◆ Task instructions ◆
Go through the material and copy every line in which "SBUF" appears.

─── Listed entries

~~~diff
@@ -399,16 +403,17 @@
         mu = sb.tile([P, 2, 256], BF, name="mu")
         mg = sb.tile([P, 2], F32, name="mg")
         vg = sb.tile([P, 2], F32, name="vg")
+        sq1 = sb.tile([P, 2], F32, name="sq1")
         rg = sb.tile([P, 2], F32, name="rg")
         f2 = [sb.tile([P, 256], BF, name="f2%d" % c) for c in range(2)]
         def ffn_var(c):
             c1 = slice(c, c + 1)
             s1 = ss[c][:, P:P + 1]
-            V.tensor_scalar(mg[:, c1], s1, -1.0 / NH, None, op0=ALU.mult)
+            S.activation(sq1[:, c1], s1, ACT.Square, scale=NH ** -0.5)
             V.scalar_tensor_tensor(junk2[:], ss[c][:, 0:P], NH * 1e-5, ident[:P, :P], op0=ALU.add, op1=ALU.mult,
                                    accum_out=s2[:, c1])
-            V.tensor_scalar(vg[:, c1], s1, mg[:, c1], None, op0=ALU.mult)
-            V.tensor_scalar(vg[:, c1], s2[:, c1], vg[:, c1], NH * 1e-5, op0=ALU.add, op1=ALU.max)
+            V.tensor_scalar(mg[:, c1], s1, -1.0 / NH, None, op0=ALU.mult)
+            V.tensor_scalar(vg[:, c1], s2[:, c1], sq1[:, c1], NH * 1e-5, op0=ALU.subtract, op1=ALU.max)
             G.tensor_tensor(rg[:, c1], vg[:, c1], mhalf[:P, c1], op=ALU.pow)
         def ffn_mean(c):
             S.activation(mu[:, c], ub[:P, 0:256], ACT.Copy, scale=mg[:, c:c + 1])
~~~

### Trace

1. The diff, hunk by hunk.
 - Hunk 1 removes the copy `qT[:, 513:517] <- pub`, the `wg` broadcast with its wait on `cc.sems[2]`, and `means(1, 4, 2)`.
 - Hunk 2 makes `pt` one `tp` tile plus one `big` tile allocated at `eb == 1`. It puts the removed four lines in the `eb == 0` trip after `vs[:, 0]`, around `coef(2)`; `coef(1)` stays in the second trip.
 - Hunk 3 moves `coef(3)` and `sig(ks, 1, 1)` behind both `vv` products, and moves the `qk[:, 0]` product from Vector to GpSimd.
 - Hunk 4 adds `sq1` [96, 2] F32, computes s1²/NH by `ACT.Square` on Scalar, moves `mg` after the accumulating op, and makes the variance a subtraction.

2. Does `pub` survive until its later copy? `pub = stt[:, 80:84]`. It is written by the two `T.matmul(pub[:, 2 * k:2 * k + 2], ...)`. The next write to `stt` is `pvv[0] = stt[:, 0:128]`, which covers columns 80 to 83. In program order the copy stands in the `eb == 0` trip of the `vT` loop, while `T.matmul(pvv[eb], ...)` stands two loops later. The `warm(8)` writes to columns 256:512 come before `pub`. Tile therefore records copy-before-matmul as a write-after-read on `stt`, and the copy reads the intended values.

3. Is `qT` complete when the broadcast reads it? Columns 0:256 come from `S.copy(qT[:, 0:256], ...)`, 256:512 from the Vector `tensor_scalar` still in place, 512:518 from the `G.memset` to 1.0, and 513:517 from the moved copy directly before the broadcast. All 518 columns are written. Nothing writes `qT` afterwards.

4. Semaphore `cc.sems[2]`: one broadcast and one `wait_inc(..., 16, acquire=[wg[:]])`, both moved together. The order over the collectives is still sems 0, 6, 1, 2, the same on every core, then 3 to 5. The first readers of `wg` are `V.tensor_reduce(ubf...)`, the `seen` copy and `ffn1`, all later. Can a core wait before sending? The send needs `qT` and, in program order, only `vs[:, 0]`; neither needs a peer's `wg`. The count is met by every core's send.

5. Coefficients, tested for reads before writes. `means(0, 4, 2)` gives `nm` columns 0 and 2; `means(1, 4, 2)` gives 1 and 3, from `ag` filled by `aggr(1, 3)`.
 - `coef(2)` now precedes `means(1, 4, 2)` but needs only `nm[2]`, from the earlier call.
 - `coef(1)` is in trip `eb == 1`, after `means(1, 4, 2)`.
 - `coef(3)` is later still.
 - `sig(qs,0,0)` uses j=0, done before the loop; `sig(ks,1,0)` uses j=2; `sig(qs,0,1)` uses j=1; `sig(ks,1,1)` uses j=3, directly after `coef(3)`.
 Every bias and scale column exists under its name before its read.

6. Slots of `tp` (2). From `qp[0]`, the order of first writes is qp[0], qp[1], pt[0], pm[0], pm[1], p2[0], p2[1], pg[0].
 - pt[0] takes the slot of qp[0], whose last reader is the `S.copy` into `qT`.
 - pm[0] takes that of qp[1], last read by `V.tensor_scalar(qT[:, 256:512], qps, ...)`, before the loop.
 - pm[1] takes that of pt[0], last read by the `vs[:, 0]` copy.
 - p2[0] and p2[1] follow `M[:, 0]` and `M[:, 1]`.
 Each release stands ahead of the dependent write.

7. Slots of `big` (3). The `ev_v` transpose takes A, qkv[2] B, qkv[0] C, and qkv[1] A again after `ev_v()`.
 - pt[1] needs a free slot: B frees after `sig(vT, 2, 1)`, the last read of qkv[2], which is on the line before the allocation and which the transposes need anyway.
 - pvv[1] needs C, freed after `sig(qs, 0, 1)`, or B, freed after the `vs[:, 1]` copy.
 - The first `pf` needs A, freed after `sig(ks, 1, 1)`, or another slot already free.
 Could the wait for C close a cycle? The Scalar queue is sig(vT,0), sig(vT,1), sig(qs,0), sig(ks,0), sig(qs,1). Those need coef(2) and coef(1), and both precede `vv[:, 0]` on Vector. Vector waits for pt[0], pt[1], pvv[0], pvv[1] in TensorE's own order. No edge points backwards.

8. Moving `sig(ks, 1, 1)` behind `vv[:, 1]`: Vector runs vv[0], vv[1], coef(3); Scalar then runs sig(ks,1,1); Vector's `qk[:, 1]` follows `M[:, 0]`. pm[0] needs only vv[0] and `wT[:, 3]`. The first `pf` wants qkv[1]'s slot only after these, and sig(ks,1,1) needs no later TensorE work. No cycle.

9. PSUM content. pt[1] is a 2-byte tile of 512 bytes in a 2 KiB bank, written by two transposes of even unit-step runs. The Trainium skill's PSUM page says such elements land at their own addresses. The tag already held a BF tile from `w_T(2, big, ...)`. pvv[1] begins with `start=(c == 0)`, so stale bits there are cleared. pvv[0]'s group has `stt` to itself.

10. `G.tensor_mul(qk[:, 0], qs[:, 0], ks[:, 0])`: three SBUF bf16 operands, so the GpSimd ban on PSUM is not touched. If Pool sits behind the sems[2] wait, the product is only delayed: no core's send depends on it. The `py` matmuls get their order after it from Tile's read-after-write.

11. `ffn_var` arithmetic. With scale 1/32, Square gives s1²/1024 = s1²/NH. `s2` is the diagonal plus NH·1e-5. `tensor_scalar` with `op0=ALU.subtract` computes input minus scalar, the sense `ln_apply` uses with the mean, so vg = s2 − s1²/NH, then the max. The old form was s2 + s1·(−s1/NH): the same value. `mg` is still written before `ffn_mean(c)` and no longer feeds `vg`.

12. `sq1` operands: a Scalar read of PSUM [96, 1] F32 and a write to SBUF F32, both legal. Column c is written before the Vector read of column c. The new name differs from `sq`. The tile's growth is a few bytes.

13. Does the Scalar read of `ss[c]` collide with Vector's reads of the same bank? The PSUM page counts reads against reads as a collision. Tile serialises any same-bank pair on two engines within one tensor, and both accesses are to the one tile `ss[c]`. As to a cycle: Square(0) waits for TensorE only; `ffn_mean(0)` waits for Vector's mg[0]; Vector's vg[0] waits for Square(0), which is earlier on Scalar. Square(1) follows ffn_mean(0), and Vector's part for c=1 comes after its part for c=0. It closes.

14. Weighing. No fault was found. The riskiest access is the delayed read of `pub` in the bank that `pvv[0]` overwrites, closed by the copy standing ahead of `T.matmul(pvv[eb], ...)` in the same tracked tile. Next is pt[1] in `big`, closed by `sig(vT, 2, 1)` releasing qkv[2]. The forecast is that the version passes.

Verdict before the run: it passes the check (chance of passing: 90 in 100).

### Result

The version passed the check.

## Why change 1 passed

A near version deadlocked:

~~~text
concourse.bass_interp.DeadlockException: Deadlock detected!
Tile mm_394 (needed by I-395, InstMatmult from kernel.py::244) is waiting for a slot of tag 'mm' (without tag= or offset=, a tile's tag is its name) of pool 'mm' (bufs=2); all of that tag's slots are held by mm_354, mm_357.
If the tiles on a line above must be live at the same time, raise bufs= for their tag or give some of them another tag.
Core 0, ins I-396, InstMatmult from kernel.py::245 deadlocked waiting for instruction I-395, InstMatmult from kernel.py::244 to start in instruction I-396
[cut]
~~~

──────

◆ Written solution ◆
10. `G.tensor_mul(qk[:, 0], qs[:, 0], ks[:, 0])`: three SBUF bf16 operands, so the GpSimd ban on PSUM is not touched. If Pool sits behind the sems[2] wait, the product is only delayed: no core's send depends on it. The `py` matmuls get their order after it from Tile's read-after-write.
12. `sq1` operands: a Scalar read of PSUM [96, 1] F32 and a write to SBUF F32, both legal. Column c is written before the Vector read of column c. The new name differs from `sq`. The tile's growth is a few bytes.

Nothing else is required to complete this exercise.